A randomized comparison of plasma levobupivacaine concentrations following thoracic epidural analgesia and subpleural paravertebral analgesia in open thoracic surgery
2020-02-13T06:41:28Z (GMT) by
Continuous subpleural paravertebral analgesia may be an alternative to thoracic epidural analgesia following open thoracic procedures. Data about the pharmacokinetic profile of levobupivacaine after administration to the subpleural paravertebral space is unknown. This randomized study investigated differences in plasma levobupivacaine levels between thoracic epidural and subpleural paravertebral administrations. Forty-four patients scheduled for lobectomy or pneumonectomy were randomly allocated into two groups. A thoracic epidural catheter was inserted at the T5-T7 level preoperatively in one group, while the other group had a catheter inserted by the surgeon under direct vision in the paravertebral space at the level of the thoracotomy. A bolus of 0.25% levobupivacaine at 0.5 mg per kg of body weight was administered before the closure of the thoracotomy. The primary outcome was the plasma level of levobupivacaine at 30, 60 and 120 mins. Based on these results, pharmacokinetic modeling was performed. Secondary outcomes included the quality of pain relief, the need for additional systemic analgesia, hemodynamic instability, complication rates and mobility of the patients. Levobupivacaine plasma levels were without statistical difference 30 min after administration – 0.389 mg.L-1 in the epidural and 0.318 mg.L-1 in the subpleural group (p=0.11).
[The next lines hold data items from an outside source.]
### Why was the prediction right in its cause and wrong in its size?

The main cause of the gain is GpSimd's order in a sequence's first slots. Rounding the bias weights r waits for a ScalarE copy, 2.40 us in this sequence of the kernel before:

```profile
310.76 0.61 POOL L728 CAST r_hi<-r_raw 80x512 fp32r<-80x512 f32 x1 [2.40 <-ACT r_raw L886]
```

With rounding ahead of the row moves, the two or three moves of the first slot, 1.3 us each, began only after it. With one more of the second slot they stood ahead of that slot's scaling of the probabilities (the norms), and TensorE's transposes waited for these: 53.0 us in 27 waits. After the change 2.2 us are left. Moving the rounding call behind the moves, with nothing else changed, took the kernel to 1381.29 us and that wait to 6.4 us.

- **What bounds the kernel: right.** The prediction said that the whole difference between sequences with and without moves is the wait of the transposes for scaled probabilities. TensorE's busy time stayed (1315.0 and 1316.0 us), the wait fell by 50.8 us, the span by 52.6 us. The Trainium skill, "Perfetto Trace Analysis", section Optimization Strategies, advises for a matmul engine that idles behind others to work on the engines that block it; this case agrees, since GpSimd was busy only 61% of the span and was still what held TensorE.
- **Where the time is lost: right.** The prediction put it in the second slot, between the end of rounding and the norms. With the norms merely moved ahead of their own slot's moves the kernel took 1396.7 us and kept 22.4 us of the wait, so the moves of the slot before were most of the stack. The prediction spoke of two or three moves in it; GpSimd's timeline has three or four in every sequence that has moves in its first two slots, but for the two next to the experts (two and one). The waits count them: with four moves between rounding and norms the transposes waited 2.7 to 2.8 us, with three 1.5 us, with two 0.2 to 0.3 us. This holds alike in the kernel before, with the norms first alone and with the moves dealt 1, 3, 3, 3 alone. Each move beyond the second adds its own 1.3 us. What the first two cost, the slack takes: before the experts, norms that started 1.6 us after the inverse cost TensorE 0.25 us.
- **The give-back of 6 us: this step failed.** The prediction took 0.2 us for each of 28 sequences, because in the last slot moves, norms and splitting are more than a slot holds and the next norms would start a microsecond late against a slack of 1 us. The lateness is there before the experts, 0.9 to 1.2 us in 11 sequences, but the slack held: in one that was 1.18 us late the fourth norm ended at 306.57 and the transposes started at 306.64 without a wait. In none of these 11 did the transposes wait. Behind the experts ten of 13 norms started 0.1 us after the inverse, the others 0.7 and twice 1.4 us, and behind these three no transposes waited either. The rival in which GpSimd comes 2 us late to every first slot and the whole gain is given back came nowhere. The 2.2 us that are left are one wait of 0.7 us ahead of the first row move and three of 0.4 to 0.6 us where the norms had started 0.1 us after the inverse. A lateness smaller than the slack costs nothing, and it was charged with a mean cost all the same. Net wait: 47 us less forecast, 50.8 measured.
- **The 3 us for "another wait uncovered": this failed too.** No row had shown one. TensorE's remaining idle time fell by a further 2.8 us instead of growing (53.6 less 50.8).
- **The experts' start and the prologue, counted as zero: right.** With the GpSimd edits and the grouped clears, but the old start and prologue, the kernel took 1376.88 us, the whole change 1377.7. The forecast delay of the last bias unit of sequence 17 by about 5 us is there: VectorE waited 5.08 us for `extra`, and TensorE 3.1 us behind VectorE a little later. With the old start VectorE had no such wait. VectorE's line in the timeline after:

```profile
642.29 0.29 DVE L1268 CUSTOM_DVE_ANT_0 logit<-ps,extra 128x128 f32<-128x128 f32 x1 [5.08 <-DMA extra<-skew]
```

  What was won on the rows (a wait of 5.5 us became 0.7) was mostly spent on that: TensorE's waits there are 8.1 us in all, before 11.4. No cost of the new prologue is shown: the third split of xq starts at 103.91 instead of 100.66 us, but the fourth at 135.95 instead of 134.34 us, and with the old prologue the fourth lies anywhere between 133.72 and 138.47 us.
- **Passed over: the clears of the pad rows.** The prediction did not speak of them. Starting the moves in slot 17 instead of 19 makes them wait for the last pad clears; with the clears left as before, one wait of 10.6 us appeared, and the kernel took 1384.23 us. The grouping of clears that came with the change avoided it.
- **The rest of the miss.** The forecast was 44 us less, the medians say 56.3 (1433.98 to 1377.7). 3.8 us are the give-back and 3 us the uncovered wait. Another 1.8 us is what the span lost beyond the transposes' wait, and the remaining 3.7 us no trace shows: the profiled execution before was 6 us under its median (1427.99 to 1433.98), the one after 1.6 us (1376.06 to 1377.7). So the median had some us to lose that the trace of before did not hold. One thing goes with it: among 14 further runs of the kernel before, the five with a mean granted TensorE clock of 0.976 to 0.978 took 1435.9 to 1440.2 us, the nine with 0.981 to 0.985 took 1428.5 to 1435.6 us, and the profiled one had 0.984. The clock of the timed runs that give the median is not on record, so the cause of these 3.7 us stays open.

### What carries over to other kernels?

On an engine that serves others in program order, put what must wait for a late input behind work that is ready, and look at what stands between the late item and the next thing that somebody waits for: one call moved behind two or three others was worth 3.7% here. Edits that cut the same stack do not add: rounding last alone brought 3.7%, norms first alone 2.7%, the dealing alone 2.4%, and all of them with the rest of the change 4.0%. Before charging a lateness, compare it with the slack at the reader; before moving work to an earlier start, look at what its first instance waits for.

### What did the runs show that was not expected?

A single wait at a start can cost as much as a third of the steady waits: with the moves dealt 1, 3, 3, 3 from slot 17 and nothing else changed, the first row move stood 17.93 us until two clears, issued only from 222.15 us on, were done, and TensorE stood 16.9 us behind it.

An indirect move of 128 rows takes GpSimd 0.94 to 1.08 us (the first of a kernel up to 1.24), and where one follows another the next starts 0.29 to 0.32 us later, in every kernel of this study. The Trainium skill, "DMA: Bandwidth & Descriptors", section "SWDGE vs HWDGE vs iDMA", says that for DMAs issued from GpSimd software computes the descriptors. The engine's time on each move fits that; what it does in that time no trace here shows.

Plasma levels were significantly lower in the subpleural group at 60 (p=0.026) and 120 mins (p=0.006). Maximum concentrations and areas under the curve were higher in the epidural group. The time to achieve maximum plasma concentration was similar in both groups – 27.6 versus 24.2 minutes. The intensity of pain was higher in the subpleural group only at two hours (p=0.03), while the need for additional systemic analgesia was similar in both groups. There was no difference between the groups in postoperative complications, mobility and the incidence of hypotension. Systemic levels of levobupivacaine were low in both thoracic epidural and subpleural paravertebral analgesia after bolus administration of local anesthetic and no symptoms of systemic local anesthetic toxicity were recorded. Dosage of 0.5 mg.kg-1 should be sufficiently safe and effective for providing postoperative analgesia in open thoracic surgery.